Ziel der vorliegenden Arbeit war die Charakterisierung und detaillierte Beschreibung von Risikopatient*innen für die Sjögren-Erkrankung.

Das untersuchte Patientenkollektiv bestand aus Teilnehmer*innen der prospektiven PRESSTIGE-Studie. In dieser Studie werden 102 Personen untersucht, die insbesondere aufgrund einer Positivität für Anti-Ro-Antikörper ein erhöhtes Risiko für die Entwicklung einer Sjögren-Erkrankung aufweisen.

Die statistische Auswertung der erhobenen Daten erfolgte mittels IBM SPSS. Verbundene Stichproben wurden mittels Wilcoxon-Vorzeichen-Rang-Test analysiert, unabhängige Stichproben mittels Mann-Whitney-U-Test.

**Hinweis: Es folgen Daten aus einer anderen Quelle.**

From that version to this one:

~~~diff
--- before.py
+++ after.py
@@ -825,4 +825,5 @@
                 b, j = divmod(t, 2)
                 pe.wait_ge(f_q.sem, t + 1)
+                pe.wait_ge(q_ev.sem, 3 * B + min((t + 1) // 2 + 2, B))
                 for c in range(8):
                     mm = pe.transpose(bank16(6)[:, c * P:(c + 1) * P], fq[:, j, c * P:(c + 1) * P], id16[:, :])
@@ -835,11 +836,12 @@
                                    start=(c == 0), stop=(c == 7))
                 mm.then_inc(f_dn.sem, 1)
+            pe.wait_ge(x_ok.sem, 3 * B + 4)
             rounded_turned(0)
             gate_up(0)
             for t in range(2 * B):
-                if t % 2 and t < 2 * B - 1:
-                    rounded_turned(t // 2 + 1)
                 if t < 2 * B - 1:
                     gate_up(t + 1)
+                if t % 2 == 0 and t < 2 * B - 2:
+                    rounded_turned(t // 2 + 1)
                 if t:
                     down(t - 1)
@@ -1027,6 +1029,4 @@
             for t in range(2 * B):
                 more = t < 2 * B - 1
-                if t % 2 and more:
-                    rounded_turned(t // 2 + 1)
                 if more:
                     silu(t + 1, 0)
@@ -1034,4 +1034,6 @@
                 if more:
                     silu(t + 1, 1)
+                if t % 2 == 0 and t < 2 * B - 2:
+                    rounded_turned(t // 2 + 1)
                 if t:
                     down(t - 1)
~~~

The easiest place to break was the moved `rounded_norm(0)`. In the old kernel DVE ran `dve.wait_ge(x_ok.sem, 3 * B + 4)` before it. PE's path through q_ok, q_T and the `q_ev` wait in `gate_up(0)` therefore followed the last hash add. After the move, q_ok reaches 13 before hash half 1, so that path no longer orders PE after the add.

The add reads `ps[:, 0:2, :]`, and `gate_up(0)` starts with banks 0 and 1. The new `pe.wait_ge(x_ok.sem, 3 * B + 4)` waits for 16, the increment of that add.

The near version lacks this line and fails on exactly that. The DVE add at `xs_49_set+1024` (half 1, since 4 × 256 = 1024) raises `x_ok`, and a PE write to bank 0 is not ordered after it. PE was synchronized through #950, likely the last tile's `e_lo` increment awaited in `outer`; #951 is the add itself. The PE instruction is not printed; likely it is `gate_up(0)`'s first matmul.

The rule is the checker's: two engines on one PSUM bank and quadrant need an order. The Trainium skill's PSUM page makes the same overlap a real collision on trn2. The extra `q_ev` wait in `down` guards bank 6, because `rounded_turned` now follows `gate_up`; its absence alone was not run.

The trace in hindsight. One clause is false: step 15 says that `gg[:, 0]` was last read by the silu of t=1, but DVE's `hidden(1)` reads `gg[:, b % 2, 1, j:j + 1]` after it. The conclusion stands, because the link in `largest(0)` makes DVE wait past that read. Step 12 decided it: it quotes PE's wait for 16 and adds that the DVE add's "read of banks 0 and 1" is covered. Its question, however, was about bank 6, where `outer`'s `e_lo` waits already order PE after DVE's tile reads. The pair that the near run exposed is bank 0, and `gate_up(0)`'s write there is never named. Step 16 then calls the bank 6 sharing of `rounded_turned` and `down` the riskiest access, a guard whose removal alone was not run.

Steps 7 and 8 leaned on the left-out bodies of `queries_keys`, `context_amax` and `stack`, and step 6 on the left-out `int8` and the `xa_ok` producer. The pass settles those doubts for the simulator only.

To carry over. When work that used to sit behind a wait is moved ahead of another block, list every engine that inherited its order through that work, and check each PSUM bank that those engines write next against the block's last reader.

Im Bereich der serologischen Parameter zeigte sich mit 46,2 % die höchste Prävalenz bei doppelt positiven Patient*innen (Anti-Ro52- und Anti-Ro60-positiv). Im Vergleich der Patient*innen ein Jahr vor Diagnosestellung mit dem Zeitpunkt der Diagnosestellung erreichte ausschließlich der Anti-Ro52-Antikörper einen statistisch signifikanten Unterschied (71,5 U/ml vs. 8,2 U/ml; p = 0,043).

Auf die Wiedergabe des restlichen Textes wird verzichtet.